- **The task**: Filter the records, keeping every line that has the string "lines".

- **Provided records**:

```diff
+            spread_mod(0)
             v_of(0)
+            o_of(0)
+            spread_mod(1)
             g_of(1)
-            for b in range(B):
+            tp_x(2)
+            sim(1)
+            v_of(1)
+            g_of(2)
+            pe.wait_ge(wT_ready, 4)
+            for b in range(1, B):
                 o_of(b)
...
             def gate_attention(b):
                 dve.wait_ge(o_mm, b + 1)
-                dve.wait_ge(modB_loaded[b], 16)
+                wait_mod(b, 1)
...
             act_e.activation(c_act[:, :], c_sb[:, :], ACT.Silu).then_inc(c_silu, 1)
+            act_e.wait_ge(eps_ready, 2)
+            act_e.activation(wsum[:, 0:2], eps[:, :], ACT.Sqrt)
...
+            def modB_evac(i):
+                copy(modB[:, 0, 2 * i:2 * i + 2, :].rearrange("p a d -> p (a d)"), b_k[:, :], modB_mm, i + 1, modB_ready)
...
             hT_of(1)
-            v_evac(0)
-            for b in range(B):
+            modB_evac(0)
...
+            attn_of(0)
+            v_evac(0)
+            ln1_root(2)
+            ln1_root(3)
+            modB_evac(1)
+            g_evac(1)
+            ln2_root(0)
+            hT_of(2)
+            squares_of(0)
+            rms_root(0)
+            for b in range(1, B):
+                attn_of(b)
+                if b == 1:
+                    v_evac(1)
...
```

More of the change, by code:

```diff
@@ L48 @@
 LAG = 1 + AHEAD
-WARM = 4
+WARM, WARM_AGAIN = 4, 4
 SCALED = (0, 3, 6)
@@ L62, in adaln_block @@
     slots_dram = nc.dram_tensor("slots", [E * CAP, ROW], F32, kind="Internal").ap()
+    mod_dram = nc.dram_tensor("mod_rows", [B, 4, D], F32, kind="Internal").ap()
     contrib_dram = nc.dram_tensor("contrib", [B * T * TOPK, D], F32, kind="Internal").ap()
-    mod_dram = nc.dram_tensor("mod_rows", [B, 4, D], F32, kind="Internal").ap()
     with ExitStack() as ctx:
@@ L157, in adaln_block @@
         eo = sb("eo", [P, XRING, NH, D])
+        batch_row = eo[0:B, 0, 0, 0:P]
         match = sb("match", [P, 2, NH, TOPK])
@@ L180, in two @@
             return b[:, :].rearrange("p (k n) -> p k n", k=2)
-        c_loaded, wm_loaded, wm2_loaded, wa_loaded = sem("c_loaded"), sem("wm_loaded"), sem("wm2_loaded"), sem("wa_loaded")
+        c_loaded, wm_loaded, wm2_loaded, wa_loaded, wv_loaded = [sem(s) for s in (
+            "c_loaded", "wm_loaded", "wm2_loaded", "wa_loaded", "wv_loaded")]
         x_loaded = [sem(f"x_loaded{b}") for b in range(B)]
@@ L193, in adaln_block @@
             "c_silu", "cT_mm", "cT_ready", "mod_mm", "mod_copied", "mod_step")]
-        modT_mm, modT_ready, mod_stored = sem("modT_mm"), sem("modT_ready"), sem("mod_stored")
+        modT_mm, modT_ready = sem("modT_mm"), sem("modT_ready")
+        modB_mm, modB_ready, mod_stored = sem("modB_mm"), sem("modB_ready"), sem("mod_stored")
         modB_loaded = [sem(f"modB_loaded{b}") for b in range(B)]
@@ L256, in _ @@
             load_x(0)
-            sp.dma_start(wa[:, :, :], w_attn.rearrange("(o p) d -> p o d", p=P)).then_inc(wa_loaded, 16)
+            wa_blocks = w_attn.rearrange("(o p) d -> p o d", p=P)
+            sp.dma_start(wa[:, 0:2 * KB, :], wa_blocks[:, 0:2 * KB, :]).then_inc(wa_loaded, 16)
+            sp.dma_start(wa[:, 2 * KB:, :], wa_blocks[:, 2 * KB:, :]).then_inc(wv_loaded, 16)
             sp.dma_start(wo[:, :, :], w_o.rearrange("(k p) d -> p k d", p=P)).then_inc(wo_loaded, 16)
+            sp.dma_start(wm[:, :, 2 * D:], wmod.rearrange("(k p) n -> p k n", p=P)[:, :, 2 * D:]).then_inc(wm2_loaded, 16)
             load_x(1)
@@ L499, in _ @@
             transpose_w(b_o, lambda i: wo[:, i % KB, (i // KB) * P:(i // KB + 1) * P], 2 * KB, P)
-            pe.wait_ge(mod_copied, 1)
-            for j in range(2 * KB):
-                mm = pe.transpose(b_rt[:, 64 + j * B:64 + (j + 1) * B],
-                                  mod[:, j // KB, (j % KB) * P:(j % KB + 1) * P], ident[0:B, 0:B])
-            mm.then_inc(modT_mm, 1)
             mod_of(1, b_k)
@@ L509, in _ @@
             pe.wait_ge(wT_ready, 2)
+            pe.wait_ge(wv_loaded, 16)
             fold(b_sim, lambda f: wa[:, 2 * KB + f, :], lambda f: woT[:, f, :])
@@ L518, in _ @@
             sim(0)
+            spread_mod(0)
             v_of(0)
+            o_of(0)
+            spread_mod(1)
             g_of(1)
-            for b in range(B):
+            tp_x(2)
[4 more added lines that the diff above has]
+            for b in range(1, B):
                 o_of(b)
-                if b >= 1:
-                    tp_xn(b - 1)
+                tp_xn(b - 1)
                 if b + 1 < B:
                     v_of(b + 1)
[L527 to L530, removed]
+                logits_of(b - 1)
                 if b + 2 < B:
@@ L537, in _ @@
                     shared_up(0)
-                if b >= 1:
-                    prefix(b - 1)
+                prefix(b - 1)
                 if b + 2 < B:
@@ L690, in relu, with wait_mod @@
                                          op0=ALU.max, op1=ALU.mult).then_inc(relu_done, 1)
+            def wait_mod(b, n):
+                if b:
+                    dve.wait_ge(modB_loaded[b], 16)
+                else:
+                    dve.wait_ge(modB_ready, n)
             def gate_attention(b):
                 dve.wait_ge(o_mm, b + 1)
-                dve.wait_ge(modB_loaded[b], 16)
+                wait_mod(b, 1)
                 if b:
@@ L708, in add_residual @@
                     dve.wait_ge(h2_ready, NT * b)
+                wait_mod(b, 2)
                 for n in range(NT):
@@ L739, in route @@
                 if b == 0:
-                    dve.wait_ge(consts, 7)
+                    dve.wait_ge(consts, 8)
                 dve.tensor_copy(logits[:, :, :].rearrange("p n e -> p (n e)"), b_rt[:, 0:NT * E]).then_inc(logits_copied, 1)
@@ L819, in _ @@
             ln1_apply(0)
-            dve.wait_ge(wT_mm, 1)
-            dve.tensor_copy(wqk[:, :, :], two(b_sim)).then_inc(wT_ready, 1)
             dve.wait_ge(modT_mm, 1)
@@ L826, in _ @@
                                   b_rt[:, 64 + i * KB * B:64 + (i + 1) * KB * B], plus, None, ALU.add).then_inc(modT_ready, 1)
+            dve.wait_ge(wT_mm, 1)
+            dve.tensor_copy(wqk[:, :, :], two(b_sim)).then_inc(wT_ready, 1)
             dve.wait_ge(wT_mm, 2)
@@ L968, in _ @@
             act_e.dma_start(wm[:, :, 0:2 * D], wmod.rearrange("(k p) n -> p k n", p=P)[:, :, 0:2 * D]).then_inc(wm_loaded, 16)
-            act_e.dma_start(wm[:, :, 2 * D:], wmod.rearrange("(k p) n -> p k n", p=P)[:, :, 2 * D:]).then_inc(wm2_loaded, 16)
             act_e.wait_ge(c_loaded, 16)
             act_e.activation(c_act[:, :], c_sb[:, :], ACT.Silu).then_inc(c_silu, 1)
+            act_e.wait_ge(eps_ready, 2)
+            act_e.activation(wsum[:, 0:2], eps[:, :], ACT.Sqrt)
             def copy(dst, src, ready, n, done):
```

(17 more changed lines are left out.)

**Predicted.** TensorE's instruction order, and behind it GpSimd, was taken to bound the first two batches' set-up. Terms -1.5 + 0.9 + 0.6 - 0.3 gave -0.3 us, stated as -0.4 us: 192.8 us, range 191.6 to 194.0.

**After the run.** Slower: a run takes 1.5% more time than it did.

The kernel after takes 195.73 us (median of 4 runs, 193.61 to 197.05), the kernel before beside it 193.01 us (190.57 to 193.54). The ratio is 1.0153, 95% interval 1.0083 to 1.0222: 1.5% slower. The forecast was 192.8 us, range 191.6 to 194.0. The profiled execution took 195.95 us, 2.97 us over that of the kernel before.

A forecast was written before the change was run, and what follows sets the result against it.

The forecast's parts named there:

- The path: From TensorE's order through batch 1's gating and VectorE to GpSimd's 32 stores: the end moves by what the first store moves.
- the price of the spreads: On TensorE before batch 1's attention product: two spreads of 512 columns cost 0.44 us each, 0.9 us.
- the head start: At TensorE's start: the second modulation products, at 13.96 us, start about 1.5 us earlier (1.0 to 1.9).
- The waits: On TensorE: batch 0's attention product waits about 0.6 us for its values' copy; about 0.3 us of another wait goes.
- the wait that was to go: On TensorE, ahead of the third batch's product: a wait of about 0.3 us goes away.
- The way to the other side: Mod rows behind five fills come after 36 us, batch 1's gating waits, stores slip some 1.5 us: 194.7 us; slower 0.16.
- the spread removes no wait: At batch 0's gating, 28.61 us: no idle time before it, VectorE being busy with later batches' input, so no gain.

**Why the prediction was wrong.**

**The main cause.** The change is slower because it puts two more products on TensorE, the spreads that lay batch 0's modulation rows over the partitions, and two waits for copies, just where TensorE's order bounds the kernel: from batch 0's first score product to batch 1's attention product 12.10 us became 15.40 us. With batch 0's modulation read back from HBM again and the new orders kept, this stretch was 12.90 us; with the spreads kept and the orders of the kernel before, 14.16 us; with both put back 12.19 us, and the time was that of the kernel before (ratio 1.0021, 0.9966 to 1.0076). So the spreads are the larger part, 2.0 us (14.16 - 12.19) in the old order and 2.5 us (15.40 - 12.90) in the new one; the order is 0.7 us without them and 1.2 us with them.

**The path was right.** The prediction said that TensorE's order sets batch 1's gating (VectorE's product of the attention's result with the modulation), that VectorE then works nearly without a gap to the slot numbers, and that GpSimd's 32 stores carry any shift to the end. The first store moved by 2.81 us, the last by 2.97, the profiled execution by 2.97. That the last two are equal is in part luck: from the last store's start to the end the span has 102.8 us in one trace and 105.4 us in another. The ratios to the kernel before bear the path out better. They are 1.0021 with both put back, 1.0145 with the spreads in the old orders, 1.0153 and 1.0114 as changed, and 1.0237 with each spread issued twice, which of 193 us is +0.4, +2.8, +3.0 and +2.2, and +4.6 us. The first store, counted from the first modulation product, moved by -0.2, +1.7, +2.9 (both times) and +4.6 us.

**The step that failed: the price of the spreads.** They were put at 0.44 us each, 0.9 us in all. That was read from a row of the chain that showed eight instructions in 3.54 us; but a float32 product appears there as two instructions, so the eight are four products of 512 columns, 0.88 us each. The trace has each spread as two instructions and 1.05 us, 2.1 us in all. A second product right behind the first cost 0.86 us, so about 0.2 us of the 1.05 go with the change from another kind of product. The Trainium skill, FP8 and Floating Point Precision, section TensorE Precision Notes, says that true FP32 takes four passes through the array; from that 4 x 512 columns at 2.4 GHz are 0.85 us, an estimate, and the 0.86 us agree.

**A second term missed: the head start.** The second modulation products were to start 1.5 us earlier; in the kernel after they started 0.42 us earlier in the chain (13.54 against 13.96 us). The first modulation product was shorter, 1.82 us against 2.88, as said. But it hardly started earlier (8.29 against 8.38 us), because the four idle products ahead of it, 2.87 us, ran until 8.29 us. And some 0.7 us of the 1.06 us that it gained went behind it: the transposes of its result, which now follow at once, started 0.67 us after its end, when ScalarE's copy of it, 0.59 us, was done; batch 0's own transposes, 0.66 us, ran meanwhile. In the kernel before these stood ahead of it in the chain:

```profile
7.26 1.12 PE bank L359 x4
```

- **Task result**:
[4 more added lines that the diff above has]
(17 more changed lines are left out.)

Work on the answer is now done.